For the 30% of children diagnosed with a rare disease who won’t live to see their 5th birthday, this wait is unthinkable. Further, many transformative therapies that are approved face access barriers that prohibit or delay life-changing treatments from reaching patients.
As Annie shared with IGT, “Prolonged diagnostic delays, and inadequate treatment protocols yield increased healthcare costs and irreversible disease progression for individuals living with rare diseases.”
Considering these stats – can you further explain why gene therapy is such a critical innovation for the rare disease community?
“Gene therapy represents a new, transformative treatment paradigm, with the potential to significantly alter the clinical course of serious, often life-threatening conditions,” Annie explained. “Through the single administration of a gene therapy, a dysfunctional gene can be replaced or modified in order to facilitate normal gene expression. In rare disease patient communities, this paradigm represents not only transformational therapeutic opportunities – but significant reductions in therapeutic administrative burden.”
One-time therapies also have the potential to yield increased equity in therapeutic access by reducing barriers such as frequency, time off work, travel, etc. As Annie described it, “The rising costs of healthcare disproportionally impacts rare disease patients – and the cost of the therapies themselves is only a portion of the financial burden” Currently, families of rare disease patients often travel great distances and at great personal expense to seek expert clinical care, participate in clinical trials, and receive access to approved therapies. The potential of gene therapy treatment to reduce the burden on families of travel for chronic treatment or other health care interventions represents a significant reduction of cost and time.
So, how can we address the barriers to access rare disease patients face?

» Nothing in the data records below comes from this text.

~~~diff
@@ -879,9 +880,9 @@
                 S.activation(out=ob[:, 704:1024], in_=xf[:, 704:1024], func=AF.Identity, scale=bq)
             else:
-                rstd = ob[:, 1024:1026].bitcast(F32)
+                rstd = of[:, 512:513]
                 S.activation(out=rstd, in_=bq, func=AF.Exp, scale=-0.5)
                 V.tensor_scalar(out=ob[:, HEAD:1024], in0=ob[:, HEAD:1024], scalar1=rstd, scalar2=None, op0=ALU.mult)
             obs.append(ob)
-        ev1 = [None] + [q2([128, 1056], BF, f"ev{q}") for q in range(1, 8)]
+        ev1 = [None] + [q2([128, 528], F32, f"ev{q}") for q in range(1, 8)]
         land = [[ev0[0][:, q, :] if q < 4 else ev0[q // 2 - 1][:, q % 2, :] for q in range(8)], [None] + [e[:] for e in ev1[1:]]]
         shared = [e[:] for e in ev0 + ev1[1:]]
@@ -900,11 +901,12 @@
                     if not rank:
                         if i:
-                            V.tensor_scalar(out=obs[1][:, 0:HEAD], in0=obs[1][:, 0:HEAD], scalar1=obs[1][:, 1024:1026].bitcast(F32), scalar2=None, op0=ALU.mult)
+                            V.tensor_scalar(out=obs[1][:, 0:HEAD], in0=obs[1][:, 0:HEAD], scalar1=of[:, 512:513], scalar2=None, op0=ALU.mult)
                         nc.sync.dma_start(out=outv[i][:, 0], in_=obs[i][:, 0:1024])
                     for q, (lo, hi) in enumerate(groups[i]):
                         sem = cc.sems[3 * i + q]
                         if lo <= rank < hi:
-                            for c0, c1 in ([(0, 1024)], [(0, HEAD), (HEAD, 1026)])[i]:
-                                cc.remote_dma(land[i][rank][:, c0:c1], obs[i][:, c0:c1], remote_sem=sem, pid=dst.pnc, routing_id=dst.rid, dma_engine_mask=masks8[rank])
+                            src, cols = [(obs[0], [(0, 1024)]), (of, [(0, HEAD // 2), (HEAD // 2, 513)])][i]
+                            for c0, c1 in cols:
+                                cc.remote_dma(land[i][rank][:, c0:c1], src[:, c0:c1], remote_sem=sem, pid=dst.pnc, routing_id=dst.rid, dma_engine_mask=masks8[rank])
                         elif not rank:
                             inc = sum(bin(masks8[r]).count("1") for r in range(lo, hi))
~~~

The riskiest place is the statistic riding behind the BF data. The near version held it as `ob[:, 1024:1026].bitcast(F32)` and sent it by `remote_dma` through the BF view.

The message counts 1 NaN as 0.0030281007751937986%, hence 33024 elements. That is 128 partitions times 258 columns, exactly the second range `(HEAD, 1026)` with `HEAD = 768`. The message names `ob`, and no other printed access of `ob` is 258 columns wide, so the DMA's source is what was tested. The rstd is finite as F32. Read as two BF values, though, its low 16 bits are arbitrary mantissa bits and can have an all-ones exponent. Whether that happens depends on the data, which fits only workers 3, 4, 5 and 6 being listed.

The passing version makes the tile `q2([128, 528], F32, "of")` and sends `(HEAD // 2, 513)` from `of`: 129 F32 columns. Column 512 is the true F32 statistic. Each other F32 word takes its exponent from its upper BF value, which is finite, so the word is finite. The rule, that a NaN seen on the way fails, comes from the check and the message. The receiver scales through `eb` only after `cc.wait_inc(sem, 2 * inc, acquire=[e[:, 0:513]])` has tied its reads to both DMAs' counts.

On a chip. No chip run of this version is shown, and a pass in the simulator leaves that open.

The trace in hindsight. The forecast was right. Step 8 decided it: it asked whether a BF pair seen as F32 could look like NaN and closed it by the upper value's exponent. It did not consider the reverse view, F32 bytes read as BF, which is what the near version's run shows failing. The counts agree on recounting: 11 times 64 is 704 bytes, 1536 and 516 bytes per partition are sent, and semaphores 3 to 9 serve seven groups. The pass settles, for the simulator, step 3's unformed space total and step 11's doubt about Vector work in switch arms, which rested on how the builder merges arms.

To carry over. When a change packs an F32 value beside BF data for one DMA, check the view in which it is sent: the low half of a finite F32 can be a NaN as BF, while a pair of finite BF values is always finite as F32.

Annie noted that new payment models, which are currently being considered, can help insurer payment policies keep pace with medical innovation. “Our current healthcare system was not designed to pay the costs of one-time potentially curative therapies,” Annie said. “New payment models are emerging to account for this new treatment paradigm, but existing laws remain a barrier to these innovative payment structures.”
CMS recently proposed changes to the Medicaid Drug Rebate Program to facilitate value-based purchasing arrangements. Annie’s colleague, Jamie Sullivan, joined IGT for a webinar discussion on this proposed rule. The proposed rule is significant in that it sets forth a potential pathway for addressing some of the policy and regulatory barriers currently in place.
“We need new payment approaches that better align with these emerging new treatment approaches. My organization was pleased to see recent CMS proposals reflecting an openess to the types of more flexible frameworks and value-based payment arrangements required to enable biopharmaceutical companies and payers to develop customized approaches that ultimately foster patient access.”
Encouraging more research and innovation to bring gene therapies to these patients is a top priority for EveryLife and the many patient advocates they work with.
As a Patient Advocate Advisory Council member, what do you hope IGT will accomplish?
“We are on the cusp of life-changing discoveries and product approvals for many patient communities. But these amazing treatments will only be impactful if they rapidly reach the patient communities for which they are intended. My hope is that – by working with leaders from stakeholder groups across the ecosystem – we may be able to work in an anticipatory way to ensure that the full potential of these therapies is realized. Simply stated, IGT matters because patients matter.”